YOUR INSTRUCTIONS: Search the records that follow and extract every line containing the string "goes".

TASK INPUTS: Begin

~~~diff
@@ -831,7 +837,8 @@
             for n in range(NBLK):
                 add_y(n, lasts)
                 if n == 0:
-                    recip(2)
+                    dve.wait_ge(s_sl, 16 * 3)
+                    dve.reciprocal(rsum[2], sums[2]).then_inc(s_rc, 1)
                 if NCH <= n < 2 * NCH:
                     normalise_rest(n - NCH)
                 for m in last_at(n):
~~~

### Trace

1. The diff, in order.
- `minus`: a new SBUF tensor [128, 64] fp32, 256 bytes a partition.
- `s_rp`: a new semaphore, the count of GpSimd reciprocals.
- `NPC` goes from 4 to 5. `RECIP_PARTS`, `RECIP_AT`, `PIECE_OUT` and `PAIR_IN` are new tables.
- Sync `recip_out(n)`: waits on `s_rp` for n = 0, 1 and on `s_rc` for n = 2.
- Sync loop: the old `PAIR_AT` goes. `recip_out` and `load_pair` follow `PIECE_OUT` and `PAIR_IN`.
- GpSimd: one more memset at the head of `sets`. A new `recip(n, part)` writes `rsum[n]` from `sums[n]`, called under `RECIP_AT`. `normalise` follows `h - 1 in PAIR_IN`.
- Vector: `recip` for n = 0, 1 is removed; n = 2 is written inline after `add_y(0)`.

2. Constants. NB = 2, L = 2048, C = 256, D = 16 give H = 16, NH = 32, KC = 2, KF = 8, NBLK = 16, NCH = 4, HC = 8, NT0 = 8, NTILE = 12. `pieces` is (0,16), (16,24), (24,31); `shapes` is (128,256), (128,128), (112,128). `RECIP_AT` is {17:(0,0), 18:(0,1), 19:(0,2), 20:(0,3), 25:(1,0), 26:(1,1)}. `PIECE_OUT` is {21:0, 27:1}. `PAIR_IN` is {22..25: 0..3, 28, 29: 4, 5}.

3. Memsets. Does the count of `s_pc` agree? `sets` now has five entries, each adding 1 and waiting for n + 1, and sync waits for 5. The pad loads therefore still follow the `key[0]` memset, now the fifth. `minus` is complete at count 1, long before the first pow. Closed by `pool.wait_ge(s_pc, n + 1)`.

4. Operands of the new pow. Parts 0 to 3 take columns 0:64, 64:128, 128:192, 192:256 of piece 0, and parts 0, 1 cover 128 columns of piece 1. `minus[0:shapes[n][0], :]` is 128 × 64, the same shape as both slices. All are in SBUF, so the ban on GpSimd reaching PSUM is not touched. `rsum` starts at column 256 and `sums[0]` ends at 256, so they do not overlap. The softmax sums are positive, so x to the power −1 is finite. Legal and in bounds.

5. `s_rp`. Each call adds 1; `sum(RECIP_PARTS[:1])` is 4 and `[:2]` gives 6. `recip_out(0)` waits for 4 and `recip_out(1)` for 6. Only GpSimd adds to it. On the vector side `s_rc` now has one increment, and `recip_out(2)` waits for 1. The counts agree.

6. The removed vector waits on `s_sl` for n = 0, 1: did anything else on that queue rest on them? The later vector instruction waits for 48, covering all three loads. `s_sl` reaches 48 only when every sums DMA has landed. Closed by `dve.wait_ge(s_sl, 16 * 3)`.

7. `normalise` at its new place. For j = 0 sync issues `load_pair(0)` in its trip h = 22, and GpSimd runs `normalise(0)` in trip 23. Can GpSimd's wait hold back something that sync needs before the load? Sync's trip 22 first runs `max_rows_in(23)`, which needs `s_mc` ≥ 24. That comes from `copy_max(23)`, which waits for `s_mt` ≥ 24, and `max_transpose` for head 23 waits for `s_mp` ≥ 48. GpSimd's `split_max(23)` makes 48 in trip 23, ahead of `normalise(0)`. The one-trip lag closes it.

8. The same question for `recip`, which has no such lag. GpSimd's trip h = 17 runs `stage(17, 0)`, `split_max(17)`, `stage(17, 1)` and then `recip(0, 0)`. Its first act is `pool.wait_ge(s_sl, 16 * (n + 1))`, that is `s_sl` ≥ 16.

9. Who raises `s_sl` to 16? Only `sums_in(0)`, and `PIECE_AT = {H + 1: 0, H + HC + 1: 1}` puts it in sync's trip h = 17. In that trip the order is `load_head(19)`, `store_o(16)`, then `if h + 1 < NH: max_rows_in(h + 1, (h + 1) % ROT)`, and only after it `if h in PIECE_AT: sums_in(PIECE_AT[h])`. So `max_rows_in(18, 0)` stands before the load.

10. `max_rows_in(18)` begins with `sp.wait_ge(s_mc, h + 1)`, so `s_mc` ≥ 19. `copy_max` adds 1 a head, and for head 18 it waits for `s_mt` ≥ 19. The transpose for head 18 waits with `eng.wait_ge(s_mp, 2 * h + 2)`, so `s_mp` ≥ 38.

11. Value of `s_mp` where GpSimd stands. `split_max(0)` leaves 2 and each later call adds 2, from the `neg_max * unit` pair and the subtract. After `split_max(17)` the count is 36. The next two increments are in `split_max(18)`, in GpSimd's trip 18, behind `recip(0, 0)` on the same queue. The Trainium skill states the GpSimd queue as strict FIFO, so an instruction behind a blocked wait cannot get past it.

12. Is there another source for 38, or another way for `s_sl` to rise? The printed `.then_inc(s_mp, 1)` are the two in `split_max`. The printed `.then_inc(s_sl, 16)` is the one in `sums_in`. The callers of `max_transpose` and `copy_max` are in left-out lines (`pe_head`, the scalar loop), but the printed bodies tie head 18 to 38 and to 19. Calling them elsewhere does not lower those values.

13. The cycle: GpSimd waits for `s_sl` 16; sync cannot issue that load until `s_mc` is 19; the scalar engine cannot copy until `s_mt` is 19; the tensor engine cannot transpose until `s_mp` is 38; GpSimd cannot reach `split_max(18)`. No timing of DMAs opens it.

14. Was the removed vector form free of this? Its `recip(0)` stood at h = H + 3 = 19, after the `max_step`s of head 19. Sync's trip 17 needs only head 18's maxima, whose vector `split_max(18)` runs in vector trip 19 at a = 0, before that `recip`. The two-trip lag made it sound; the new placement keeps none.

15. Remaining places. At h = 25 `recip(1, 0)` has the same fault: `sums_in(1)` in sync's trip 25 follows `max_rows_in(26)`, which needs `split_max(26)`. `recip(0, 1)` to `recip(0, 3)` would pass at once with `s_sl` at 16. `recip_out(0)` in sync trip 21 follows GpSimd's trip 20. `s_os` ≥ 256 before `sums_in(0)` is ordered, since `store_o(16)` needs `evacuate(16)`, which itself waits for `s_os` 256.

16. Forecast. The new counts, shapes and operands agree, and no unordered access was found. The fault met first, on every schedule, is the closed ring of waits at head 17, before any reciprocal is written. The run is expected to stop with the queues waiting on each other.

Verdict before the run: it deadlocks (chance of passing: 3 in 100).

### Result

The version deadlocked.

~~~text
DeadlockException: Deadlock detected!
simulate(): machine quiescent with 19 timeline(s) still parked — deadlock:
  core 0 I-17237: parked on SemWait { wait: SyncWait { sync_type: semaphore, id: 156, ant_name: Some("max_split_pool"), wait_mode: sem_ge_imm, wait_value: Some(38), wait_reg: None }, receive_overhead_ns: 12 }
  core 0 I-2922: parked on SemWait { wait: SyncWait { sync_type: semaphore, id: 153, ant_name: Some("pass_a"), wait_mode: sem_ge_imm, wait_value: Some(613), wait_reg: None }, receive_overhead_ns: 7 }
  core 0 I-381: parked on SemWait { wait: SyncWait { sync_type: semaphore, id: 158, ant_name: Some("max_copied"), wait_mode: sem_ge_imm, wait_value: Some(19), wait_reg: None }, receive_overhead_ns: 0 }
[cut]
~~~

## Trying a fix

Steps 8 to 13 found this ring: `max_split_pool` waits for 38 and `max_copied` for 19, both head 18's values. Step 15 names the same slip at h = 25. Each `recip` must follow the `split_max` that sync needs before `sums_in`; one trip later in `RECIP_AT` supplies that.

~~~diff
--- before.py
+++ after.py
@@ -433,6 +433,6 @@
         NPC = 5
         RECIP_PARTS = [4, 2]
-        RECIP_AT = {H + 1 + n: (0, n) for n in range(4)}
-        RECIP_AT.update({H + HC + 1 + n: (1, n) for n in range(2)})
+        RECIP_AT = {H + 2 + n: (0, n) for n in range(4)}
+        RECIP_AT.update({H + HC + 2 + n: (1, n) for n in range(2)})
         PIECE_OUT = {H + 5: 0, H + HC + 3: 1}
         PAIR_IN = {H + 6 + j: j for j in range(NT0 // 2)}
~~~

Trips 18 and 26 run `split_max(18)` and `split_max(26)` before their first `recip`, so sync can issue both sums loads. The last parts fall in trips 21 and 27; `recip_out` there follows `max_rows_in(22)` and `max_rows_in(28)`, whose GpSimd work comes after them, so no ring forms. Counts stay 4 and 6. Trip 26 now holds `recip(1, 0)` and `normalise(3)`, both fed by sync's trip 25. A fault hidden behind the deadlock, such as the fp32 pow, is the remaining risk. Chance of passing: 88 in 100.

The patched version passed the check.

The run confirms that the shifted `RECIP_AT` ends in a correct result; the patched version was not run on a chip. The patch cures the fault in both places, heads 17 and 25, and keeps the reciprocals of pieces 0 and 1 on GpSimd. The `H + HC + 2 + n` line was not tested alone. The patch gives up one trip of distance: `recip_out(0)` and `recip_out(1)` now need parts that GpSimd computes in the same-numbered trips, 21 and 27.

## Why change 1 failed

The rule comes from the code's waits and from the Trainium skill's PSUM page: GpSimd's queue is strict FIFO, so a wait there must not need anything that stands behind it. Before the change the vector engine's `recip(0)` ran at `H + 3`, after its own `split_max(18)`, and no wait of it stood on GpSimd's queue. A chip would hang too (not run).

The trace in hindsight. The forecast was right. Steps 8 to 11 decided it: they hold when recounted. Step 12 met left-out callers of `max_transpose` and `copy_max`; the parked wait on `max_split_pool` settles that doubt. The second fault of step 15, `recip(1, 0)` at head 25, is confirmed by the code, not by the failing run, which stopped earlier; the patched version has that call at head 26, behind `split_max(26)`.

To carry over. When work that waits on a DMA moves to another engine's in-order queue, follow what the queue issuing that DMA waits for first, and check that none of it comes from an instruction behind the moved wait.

TASK INPUTS: End

WRITTEN SOLUTION:
- `NPC` goes from 4 to 5. `RECIP_PARTS`, `RECIP_AT`, `PIECE_OUT` and `PAIR_IN` are new tables.
- Sync loop: the old `PAIR_AT` goes. `recip_out` and `load_pair` follow `PIECE_OUT` and `PAIR_IN`.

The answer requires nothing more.